▶ What you are asked to do:
How many lines in the entries below contain the word "covers"? Answer with the number and nothing else.

··· Records to process

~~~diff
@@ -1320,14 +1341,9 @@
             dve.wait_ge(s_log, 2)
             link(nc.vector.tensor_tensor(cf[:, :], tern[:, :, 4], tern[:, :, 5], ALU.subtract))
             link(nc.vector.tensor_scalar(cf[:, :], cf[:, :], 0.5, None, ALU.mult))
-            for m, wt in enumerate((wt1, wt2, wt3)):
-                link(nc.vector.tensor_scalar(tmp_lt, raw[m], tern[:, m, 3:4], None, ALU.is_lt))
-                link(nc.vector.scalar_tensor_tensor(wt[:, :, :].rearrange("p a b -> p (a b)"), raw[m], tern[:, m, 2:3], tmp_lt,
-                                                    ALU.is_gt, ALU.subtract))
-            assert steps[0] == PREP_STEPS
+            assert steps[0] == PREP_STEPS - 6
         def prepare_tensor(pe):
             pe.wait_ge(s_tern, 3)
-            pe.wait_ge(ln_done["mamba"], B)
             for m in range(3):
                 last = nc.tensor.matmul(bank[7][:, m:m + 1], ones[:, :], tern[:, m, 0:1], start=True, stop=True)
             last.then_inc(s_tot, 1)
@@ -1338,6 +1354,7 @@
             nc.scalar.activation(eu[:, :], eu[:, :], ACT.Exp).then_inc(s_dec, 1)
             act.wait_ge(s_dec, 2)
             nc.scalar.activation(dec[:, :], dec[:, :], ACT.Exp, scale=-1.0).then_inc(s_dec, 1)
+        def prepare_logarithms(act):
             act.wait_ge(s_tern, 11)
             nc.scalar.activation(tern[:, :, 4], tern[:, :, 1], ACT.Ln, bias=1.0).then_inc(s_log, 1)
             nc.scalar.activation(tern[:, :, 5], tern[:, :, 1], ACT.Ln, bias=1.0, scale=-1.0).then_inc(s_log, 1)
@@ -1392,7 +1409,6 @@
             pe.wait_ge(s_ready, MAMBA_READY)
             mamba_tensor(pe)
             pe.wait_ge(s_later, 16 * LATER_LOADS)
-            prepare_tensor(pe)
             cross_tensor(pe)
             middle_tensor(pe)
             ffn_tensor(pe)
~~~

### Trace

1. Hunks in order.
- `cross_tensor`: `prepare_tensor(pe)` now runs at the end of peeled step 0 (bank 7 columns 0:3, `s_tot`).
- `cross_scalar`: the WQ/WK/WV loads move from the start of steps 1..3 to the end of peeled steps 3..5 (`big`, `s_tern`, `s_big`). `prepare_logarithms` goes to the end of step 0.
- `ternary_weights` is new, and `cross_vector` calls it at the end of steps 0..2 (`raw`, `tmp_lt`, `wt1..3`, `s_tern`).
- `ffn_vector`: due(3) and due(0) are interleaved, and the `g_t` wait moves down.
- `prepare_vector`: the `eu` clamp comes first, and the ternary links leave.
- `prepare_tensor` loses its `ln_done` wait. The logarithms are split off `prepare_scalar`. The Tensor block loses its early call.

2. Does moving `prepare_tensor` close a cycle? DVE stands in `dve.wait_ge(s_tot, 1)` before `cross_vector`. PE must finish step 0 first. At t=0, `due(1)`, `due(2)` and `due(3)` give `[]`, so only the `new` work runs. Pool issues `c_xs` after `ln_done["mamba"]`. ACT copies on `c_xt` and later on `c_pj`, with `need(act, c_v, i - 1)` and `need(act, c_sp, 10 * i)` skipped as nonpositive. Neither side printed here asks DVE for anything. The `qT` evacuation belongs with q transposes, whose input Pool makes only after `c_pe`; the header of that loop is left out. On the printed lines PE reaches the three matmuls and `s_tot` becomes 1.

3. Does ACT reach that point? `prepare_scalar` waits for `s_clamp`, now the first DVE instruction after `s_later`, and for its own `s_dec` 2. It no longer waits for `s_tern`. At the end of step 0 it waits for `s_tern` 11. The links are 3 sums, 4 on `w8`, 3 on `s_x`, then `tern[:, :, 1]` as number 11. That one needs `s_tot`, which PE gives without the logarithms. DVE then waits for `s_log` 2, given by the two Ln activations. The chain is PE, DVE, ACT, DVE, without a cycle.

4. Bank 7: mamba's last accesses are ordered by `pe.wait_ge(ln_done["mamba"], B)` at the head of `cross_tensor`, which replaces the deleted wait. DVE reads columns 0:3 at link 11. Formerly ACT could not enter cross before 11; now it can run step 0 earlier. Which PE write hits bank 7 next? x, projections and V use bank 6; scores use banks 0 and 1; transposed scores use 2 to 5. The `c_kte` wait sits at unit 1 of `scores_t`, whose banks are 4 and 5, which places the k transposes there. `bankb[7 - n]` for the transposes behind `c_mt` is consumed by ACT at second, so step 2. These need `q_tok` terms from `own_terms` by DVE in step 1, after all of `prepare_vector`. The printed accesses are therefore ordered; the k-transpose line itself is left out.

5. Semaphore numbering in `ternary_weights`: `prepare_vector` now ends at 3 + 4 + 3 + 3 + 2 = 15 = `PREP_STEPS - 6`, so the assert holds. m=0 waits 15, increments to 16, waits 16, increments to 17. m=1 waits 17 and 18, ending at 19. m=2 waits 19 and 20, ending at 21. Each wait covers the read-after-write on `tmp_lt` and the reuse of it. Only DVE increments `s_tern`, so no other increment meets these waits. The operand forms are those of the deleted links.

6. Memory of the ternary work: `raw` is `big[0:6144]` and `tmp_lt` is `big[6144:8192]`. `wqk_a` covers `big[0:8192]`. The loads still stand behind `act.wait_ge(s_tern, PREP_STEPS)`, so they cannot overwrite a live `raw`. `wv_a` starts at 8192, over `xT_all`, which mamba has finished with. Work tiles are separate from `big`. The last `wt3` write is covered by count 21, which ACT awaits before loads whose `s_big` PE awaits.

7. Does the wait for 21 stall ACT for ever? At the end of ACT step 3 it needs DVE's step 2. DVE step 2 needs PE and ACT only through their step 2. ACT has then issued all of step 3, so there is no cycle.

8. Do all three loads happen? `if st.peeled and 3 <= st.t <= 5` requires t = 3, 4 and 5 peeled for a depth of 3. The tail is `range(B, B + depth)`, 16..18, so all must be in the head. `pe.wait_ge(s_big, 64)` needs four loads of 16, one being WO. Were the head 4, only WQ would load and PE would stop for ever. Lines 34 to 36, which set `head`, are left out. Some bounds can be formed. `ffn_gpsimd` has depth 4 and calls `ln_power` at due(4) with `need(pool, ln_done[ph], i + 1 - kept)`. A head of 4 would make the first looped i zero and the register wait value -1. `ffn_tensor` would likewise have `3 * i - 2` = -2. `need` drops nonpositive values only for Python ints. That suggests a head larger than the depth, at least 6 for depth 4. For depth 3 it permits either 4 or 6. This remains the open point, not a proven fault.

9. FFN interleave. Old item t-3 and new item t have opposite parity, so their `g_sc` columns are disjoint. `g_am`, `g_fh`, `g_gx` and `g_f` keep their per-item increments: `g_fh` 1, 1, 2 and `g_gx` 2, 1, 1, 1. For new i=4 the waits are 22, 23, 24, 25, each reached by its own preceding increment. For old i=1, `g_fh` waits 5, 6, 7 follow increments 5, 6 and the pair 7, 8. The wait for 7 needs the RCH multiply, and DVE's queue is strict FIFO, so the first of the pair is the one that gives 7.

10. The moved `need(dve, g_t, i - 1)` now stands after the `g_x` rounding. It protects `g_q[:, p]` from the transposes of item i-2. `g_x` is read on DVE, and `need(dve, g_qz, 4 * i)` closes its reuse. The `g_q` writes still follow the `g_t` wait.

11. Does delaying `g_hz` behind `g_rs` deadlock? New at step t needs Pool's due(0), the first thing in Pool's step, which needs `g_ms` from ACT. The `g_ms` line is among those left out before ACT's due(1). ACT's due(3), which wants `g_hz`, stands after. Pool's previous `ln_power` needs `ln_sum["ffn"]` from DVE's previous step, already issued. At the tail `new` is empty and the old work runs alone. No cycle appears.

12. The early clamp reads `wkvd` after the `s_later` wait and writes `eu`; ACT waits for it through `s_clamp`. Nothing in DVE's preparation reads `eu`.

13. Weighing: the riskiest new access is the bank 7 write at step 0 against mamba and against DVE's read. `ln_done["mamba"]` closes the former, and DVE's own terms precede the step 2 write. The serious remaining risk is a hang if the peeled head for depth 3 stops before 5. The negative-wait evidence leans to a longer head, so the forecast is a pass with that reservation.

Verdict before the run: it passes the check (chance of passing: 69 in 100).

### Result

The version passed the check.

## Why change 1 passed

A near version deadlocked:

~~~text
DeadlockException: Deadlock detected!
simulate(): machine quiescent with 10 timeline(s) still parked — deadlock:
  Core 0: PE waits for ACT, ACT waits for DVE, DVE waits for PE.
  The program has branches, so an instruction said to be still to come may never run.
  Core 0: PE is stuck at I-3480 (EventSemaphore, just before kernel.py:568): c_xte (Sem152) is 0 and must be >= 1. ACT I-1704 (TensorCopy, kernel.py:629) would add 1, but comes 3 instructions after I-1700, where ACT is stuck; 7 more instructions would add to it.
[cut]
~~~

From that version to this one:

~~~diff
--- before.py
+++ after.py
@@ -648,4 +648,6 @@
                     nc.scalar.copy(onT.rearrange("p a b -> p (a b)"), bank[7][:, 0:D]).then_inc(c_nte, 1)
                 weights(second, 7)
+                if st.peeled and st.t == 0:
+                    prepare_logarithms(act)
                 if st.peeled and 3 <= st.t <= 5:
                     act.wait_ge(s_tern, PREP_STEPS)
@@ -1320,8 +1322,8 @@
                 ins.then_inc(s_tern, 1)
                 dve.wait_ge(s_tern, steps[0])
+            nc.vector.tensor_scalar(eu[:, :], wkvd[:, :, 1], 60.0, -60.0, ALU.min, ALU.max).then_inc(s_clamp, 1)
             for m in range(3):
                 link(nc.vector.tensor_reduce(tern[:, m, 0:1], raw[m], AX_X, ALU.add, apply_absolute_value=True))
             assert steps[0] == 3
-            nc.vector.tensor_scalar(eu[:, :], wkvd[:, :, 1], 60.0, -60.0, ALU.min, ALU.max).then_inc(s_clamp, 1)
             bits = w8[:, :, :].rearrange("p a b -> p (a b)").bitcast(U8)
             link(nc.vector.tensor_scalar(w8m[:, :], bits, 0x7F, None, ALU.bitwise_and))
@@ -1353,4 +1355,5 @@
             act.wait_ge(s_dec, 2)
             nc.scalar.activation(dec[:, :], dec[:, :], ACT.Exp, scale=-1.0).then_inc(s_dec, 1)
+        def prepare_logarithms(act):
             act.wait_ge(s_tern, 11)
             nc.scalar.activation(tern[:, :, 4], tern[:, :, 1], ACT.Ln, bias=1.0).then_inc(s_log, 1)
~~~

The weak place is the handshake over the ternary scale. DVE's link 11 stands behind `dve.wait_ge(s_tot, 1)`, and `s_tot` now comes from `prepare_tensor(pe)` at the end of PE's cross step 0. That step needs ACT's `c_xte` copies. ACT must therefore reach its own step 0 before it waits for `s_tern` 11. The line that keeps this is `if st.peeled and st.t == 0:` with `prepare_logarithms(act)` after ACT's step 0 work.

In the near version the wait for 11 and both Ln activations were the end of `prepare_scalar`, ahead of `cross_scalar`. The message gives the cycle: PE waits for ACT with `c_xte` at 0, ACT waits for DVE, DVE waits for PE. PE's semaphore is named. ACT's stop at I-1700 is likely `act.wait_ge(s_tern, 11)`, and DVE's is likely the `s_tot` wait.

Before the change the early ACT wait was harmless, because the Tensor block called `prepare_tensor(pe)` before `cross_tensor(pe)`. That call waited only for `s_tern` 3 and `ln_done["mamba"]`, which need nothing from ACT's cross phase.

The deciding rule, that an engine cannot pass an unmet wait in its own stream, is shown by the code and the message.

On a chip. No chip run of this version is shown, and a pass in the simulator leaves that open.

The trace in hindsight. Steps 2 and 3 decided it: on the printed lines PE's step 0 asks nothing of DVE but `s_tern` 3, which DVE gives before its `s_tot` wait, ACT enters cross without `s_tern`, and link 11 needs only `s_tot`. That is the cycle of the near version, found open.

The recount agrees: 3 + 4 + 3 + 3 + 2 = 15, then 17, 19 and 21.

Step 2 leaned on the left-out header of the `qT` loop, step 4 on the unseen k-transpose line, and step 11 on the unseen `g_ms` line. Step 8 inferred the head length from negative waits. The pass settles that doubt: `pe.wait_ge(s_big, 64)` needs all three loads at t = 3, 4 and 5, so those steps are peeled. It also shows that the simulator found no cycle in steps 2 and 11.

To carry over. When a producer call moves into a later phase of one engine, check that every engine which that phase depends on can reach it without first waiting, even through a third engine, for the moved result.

······

▶ Answer box:
2